Data excerpts
┌──

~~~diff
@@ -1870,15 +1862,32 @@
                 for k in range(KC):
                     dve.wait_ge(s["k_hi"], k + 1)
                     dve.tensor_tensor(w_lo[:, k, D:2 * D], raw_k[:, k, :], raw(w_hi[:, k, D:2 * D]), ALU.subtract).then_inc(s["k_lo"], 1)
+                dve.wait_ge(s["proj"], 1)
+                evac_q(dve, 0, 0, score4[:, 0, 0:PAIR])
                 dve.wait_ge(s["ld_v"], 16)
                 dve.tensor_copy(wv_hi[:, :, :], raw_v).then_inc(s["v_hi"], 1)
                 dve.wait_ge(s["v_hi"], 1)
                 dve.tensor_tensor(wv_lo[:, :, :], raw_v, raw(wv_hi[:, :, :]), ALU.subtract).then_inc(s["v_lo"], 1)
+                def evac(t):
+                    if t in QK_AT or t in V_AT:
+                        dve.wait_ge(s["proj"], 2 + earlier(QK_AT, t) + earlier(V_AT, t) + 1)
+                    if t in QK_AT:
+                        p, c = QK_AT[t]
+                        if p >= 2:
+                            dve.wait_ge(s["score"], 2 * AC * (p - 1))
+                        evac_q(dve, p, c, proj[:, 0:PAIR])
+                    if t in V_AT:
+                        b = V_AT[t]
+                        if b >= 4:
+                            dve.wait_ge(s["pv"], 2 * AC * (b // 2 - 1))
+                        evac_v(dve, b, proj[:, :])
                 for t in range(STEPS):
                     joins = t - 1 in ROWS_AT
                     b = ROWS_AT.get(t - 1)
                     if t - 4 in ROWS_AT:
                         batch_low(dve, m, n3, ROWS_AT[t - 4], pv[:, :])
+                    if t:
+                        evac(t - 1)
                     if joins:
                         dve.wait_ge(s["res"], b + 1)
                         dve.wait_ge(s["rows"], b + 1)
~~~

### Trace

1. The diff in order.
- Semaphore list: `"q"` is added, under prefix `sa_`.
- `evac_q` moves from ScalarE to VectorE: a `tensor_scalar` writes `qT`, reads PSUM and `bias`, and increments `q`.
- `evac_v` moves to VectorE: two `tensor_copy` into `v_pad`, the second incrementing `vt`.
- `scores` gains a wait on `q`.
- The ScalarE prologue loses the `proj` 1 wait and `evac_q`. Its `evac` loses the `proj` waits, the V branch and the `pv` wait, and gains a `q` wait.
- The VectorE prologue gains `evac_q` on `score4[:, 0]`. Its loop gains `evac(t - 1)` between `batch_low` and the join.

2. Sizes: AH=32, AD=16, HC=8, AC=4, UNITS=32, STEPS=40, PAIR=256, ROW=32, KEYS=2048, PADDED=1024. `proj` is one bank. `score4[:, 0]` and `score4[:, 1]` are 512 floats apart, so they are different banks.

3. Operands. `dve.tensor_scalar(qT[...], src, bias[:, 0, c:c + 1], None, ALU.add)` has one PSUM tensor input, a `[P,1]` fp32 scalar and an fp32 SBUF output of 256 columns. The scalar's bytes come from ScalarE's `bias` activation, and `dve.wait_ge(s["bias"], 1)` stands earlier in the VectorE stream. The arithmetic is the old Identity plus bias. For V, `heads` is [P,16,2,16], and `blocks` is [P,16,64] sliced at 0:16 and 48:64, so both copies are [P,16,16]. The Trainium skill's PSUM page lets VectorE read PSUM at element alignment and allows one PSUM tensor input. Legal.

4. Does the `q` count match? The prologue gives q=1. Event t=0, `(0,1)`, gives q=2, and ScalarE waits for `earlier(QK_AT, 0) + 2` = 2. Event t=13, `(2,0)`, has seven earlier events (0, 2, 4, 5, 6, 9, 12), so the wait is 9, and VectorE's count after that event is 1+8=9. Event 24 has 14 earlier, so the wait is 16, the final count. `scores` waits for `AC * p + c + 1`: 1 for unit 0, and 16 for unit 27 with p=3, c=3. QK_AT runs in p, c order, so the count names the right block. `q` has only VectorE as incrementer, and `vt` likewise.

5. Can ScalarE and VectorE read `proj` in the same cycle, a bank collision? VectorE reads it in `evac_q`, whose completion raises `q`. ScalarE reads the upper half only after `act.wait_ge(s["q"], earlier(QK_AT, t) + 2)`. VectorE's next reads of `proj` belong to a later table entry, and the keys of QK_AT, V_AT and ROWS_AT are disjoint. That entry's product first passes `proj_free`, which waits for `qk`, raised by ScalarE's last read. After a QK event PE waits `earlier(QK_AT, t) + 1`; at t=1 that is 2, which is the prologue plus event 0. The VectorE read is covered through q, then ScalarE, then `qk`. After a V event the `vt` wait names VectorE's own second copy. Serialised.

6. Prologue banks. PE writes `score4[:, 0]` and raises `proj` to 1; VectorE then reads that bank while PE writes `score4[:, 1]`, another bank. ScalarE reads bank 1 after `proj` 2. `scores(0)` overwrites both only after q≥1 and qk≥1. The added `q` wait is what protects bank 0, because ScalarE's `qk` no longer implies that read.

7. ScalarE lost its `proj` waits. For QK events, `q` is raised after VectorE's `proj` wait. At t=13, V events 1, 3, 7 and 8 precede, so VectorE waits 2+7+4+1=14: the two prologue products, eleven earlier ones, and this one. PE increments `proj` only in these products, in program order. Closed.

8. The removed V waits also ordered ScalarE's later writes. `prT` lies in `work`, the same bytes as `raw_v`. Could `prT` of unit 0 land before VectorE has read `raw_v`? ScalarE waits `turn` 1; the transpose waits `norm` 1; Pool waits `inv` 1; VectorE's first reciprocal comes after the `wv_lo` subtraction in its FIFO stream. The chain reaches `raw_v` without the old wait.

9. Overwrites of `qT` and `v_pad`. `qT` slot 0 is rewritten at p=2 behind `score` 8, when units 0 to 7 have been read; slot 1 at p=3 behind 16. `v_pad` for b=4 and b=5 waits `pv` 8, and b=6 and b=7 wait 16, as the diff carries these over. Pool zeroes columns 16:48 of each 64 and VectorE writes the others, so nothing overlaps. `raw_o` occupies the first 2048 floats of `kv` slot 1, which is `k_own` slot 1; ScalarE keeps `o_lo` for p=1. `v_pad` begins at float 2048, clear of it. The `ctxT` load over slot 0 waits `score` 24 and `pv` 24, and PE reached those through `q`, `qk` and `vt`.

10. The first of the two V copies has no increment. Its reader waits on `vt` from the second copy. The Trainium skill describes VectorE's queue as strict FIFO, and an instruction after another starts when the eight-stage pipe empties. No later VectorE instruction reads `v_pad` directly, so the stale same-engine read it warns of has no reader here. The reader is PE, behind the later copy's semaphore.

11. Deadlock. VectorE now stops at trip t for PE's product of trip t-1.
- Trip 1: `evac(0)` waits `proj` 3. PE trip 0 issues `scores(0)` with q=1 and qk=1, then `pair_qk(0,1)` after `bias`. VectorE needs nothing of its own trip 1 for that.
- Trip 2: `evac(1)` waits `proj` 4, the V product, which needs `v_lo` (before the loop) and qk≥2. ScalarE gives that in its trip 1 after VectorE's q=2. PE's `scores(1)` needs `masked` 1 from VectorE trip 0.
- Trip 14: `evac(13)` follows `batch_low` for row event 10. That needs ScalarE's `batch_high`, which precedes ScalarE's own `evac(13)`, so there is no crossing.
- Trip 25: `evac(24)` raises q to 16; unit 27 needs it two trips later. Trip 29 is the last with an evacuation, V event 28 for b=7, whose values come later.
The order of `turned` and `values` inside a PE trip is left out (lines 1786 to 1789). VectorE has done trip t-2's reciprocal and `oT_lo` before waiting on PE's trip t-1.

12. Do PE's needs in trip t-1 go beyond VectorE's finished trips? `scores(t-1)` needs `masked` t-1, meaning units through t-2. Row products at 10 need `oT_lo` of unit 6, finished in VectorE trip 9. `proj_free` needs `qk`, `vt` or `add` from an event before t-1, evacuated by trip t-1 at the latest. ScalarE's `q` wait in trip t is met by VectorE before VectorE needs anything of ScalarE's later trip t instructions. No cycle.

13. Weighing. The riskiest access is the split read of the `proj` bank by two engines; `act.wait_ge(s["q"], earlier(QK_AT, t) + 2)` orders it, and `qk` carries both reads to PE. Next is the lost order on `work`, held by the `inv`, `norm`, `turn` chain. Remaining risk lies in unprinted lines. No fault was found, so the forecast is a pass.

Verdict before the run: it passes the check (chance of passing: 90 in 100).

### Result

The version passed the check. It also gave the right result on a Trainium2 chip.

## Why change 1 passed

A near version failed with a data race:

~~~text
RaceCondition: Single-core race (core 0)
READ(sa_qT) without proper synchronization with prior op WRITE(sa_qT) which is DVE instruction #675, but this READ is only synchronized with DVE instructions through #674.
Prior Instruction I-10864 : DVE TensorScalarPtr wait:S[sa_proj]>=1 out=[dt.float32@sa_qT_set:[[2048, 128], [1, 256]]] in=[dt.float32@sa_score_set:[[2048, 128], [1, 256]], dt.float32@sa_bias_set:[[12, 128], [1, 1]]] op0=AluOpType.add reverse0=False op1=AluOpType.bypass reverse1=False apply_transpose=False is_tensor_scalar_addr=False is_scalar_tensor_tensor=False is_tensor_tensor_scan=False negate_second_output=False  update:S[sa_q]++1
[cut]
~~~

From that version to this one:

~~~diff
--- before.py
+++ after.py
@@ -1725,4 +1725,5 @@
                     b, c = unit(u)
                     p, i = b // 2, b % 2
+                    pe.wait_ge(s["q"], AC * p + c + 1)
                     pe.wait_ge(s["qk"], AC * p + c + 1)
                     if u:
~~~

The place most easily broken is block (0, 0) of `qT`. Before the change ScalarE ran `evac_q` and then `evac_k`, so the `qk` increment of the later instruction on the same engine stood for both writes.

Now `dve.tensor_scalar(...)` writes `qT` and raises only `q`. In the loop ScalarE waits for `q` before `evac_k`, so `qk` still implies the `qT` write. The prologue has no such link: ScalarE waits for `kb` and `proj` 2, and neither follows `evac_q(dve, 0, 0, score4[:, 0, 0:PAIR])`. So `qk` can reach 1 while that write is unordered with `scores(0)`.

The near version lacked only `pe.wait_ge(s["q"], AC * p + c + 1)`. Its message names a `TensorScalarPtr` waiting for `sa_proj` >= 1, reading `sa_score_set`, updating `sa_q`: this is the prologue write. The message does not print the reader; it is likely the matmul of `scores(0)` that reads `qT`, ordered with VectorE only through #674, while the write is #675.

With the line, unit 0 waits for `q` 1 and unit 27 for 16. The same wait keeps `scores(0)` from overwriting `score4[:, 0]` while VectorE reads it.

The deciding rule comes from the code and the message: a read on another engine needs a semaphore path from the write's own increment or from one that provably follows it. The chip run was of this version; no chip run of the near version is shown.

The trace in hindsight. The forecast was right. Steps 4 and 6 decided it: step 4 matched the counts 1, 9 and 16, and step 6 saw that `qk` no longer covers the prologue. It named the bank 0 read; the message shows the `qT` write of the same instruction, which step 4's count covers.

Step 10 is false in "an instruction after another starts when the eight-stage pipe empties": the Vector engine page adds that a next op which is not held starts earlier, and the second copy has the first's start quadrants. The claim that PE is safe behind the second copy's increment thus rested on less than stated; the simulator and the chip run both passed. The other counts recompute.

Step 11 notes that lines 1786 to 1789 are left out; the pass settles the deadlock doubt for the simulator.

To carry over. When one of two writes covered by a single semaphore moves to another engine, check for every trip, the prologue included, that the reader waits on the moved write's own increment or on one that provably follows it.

└──

Prompt >> Search the data above for the string "gains" and return every line that has it.

Worked solution >>
- `scores` gains a wait on `q`.
- The ScalarE prologue loses the `proj` 1 wait and `evac_q`. Its `evac` loses the `proj` waits, the V branch and the `pv` wait, and gains a `q` wait.
- The VectorE prologue gains `evac_q` on `score4[:, 0]`. Its loop gains `evac(t - 1)` between `batch_low` and the join.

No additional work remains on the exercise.